ESO Celebrates Its 60th Anniversary with Stunning View of Cone Nebula

by johnsmith

On October 5, 1962, five countries agreed to create the European Southern Observatory (ESO) through the signature of a convention. Now, six decades later and supported by 16 Member States — Austria, Belgium, the Czech Republic, Denmark, Finland, France, Germany, Ireland, Italy, the Netherlands, Poland, Portugal, Spain, Sweden, Switzerland, and the United Kingdom — as well as our host and partner state Chile, and strategic partner Australia, ESO continues to bring together people from across the globe to develop and operate advanced ground-based observatories that enable breakthrough astronomical discoveries. On the occasion of the 60th anniversary, the ESO astronomers have released a spectacular new image of the Cone Nebula.

This new view of the Cone Nebula was captured with the FORS2 instrument on ESO’s Very Large Telescope. Image credit: ESO.

The Cone Nebula is an HII region located 2,700 light-years away in the constellation of Monoceros.

The nebula was discovered by the German-born British astronomer William Herschel on December 26, 1785.

The object is approximately 7 light-years long and is part of the larger star-forming region NGC 2264.

“The Cone Nebula is a perfect example of the pillar-like shapes that develop in the giant clouds of cold molecular gas and dust, known for creating new stars,” ESO astronomers said.

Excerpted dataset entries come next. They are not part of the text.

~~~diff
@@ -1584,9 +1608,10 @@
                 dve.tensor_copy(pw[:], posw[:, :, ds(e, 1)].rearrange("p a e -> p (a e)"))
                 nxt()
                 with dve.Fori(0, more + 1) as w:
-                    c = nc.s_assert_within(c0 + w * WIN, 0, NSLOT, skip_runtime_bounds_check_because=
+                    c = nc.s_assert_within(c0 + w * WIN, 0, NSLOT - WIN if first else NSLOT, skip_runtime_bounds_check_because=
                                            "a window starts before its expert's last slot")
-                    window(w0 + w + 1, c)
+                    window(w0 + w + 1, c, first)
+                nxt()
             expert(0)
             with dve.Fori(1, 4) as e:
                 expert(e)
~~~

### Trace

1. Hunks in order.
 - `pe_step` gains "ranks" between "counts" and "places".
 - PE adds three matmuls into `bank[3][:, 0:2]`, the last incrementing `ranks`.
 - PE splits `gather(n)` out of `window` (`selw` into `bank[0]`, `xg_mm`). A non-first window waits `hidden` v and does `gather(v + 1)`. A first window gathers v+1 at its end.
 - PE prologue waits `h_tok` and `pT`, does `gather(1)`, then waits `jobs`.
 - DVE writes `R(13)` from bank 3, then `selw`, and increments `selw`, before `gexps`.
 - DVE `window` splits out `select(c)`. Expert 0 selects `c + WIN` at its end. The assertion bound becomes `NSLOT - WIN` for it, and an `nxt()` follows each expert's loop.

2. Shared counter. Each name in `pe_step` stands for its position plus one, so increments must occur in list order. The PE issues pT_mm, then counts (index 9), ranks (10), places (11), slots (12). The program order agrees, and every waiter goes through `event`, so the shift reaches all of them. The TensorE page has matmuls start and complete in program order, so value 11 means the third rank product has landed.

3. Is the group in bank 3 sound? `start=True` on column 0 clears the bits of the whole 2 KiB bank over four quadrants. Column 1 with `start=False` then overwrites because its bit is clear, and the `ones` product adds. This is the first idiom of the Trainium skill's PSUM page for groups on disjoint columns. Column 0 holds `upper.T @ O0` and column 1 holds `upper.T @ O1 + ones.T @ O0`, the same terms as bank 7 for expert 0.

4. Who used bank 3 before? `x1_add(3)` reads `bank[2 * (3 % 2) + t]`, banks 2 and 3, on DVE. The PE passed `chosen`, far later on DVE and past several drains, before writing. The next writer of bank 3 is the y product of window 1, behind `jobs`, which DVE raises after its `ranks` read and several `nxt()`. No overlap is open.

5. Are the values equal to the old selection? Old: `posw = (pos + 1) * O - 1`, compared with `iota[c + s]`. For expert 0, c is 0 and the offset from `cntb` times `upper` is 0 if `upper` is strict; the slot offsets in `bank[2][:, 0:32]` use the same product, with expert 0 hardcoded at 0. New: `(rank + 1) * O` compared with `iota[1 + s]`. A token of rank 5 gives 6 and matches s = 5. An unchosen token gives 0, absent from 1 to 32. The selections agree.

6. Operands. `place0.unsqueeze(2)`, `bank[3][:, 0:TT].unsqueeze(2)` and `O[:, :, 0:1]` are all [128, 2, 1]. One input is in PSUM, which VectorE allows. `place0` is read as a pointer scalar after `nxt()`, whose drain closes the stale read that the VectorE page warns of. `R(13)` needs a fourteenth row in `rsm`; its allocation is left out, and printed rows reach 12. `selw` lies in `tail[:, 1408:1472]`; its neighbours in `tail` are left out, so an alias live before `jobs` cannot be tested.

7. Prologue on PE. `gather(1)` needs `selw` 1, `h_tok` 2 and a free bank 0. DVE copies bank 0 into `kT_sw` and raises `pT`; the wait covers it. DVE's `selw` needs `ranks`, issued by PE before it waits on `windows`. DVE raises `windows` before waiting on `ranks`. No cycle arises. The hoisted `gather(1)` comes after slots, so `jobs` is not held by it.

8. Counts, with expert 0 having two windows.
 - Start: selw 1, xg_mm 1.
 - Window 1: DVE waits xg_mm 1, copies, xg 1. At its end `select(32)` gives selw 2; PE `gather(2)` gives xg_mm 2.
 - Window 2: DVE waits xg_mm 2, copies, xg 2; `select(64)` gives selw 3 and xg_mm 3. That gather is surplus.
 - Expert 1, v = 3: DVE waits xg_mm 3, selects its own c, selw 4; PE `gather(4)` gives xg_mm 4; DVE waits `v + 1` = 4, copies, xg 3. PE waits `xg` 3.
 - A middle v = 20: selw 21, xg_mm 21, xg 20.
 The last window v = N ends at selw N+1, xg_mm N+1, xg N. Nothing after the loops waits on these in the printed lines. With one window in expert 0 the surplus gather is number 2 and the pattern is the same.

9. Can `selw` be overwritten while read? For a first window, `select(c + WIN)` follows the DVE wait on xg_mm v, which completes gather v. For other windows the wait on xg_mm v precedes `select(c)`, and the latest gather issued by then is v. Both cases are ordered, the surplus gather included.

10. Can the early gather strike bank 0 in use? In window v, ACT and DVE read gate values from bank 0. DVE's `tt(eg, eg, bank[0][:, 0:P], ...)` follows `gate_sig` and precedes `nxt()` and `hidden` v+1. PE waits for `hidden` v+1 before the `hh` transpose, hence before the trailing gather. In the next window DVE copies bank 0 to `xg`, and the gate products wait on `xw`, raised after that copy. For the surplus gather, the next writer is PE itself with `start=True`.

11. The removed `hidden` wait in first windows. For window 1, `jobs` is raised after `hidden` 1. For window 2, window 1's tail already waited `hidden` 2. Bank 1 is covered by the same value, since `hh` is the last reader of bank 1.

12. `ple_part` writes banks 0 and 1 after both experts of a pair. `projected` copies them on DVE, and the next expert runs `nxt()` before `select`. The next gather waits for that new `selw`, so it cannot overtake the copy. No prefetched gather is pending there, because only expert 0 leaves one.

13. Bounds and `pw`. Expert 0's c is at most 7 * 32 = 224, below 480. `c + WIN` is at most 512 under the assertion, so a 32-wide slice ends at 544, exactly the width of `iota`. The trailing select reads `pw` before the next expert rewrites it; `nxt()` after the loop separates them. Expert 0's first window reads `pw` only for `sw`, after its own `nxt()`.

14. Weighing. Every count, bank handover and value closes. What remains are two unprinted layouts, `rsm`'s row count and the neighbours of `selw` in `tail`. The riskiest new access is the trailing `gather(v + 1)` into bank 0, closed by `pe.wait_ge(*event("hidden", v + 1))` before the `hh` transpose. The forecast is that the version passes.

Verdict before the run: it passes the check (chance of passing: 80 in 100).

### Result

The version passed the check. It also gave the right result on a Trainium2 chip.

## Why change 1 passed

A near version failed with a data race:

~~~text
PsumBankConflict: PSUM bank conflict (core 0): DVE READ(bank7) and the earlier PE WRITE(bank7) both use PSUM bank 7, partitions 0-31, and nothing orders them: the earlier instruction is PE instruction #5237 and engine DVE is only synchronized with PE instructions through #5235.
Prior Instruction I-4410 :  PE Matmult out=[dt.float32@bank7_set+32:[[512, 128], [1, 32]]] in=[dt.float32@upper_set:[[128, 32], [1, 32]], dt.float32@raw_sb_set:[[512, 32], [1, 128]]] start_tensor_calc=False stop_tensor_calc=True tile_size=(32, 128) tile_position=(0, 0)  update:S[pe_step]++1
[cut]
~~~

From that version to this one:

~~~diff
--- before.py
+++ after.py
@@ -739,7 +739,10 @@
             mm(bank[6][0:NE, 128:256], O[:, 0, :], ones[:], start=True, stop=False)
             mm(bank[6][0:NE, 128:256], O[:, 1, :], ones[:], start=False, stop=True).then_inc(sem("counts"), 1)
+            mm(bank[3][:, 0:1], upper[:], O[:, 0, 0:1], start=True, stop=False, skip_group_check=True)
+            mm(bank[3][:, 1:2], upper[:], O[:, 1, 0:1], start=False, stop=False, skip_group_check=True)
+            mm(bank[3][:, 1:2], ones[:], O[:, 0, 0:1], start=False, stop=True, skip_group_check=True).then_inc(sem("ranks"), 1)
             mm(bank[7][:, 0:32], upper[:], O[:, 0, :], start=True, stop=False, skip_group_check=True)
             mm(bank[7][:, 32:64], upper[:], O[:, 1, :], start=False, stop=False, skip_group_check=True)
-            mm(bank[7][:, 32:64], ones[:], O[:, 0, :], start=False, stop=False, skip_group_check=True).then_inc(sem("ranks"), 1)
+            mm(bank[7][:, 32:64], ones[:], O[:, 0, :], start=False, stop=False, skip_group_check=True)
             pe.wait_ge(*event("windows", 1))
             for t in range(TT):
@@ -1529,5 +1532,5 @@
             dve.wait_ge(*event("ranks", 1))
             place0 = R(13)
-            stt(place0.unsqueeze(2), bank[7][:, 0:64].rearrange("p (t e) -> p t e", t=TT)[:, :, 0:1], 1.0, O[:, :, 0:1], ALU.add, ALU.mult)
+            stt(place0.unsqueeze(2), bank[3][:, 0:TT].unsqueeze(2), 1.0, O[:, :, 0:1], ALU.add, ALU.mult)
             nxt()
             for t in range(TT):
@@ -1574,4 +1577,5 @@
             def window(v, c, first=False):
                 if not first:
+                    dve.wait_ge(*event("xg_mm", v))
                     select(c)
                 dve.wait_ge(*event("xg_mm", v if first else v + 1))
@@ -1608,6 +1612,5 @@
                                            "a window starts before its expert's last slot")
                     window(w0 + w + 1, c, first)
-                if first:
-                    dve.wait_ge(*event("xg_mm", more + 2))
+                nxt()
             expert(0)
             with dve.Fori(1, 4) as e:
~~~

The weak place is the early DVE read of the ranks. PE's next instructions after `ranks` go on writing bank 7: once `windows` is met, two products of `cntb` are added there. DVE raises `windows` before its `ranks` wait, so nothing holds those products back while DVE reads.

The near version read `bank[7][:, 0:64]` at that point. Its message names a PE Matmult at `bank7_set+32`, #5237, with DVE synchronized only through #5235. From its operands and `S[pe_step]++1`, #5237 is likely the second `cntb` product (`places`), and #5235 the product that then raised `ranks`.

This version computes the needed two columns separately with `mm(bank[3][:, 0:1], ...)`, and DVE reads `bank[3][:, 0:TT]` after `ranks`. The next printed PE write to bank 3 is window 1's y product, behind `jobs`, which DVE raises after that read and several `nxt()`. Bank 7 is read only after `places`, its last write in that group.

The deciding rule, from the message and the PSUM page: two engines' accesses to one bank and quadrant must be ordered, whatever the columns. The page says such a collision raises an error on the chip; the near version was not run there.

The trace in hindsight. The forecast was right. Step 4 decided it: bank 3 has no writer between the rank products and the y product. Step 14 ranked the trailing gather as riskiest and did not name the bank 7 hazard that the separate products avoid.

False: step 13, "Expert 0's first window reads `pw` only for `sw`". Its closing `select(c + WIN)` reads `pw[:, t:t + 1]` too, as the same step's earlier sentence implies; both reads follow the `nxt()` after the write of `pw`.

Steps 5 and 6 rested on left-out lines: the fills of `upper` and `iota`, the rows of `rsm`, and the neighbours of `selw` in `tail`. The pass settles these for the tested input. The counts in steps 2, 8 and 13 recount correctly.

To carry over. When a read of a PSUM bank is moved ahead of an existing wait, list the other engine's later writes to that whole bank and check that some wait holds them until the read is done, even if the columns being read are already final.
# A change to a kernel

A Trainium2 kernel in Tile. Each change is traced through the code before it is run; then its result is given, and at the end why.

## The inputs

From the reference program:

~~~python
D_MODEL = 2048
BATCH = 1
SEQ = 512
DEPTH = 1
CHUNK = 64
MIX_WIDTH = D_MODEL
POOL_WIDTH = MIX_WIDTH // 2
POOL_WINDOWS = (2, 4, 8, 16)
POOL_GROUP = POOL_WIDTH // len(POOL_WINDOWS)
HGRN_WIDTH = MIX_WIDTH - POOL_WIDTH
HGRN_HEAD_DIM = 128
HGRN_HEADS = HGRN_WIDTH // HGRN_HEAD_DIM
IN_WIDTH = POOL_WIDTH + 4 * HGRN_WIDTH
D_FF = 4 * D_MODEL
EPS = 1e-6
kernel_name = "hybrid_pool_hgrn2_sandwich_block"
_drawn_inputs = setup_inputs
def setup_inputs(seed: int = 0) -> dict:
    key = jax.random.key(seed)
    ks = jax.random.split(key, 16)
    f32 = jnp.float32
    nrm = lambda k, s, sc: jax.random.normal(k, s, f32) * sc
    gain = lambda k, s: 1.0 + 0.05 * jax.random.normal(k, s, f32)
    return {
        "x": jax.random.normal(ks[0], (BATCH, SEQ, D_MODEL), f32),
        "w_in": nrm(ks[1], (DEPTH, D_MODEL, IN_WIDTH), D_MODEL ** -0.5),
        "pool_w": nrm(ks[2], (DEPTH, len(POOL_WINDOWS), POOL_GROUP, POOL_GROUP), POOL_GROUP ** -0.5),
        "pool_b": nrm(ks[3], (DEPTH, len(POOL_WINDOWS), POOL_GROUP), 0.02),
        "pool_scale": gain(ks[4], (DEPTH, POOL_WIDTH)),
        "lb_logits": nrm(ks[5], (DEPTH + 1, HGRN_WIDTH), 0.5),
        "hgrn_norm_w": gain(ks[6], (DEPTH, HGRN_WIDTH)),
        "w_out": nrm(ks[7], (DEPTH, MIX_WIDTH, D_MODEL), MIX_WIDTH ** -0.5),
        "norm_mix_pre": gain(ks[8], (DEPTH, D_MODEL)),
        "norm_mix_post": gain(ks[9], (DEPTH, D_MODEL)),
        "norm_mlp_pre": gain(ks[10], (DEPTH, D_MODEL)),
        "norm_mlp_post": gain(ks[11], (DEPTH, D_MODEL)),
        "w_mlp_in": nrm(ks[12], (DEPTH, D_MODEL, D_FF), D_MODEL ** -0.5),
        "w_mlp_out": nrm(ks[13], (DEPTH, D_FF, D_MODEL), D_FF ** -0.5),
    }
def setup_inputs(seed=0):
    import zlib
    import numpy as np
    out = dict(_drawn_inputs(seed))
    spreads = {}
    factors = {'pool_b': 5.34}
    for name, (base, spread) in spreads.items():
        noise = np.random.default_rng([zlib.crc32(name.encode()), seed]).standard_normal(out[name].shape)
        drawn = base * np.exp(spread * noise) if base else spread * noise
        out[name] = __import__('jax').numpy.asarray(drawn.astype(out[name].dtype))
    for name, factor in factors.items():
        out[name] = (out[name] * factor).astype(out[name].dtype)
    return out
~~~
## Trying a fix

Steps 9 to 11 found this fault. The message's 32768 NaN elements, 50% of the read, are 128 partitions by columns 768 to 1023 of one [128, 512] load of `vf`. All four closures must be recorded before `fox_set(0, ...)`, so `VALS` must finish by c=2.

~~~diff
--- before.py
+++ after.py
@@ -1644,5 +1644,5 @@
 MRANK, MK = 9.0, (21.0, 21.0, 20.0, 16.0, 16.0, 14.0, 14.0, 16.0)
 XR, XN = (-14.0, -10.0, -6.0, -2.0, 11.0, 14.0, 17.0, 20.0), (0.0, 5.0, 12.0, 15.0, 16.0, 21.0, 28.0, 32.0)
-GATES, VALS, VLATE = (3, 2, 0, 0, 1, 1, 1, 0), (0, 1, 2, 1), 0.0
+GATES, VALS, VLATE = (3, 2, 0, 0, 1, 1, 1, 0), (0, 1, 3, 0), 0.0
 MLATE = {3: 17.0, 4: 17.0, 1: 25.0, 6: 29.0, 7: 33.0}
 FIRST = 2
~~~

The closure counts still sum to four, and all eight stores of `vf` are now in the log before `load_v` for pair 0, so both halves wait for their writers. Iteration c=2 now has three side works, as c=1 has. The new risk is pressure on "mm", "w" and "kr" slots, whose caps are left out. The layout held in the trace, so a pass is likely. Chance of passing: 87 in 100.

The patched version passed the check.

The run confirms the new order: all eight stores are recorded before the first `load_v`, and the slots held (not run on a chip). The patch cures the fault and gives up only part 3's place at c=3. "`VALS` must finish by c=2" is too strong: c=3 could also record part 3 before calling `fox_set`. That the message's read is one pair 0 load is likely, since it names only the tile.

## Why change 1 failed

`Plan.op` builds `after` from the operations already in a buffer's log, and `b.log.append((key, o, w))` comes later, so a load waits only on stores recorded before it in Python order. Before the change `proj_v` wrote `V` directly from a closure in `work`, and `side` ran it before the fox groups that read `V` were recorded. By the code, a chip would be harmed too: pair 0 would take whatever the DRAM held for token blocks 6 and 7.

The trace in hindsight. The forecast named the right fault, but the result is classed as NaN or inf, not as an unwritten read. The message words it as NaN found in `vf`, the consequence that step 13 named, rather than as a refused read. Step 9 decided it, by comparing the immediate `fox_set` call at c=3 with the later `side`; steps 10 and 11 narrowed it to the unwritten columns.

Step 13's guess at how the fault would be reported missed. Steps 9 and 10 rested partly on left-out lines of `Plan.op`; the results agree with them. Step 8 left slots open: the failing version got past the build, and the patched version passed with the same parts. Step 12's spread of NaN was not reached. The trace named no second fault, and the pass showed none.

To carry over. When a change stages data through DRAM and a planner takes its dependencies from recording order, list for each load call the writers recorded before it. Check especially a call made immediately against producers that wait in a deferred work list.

“This type of pillar arises when massive, newly formed bright blue stars give off stellar winds and intense ultraviolet radiation that blow away the material from their vicinity.”

“As this material is pushed away, the gas and dust further away from the young stars gets compressed into dense, dark and tall pillar-like shapes.”

“This process helps create the dark Cone Nebula, pointing away from the brilliant stars in NGC 2264.”

The new image of the Cone Nebula was captured by the FOcal Reducer and low dispersion Spectrograph 2 (FORS2) instrument on ESO’s Very Large Telescope (VLT) in Chile.

“In this image, hydrogen gas is represented in blue and sulfur gas in red,” the astronomers said.

“The use of these filters makes the otherwise bright blue stars, that indicate the recent star formation, appear almost golden, contrasting with the dark cone like sparklers.”

“This image is just one example of the many stunning and awe-inspiring observations ESO telescopes have made in the past 60 years,” they added.

“While this one was obtained for outreach purposes, the overwhelming majority of ESO’s telescope time is dedicated to scientific observations that have allowed us to capture the first image of an exoplanet, study the black hole at the centre of our home Galaxy, and find proof that the expansion of our Universe is accelerating.”

“Building on our 60 years of experience in astronomy development, discovery and cooperation, ESO continues to chart new territory for astronomy, technology and international collaboration.”

“With our current facilities and ESO’s upcoming Extremely Large Telescope (ELT), we will keep on addressing humanity’s biggest questions about the Universe and enabling unimaginable discoveries.”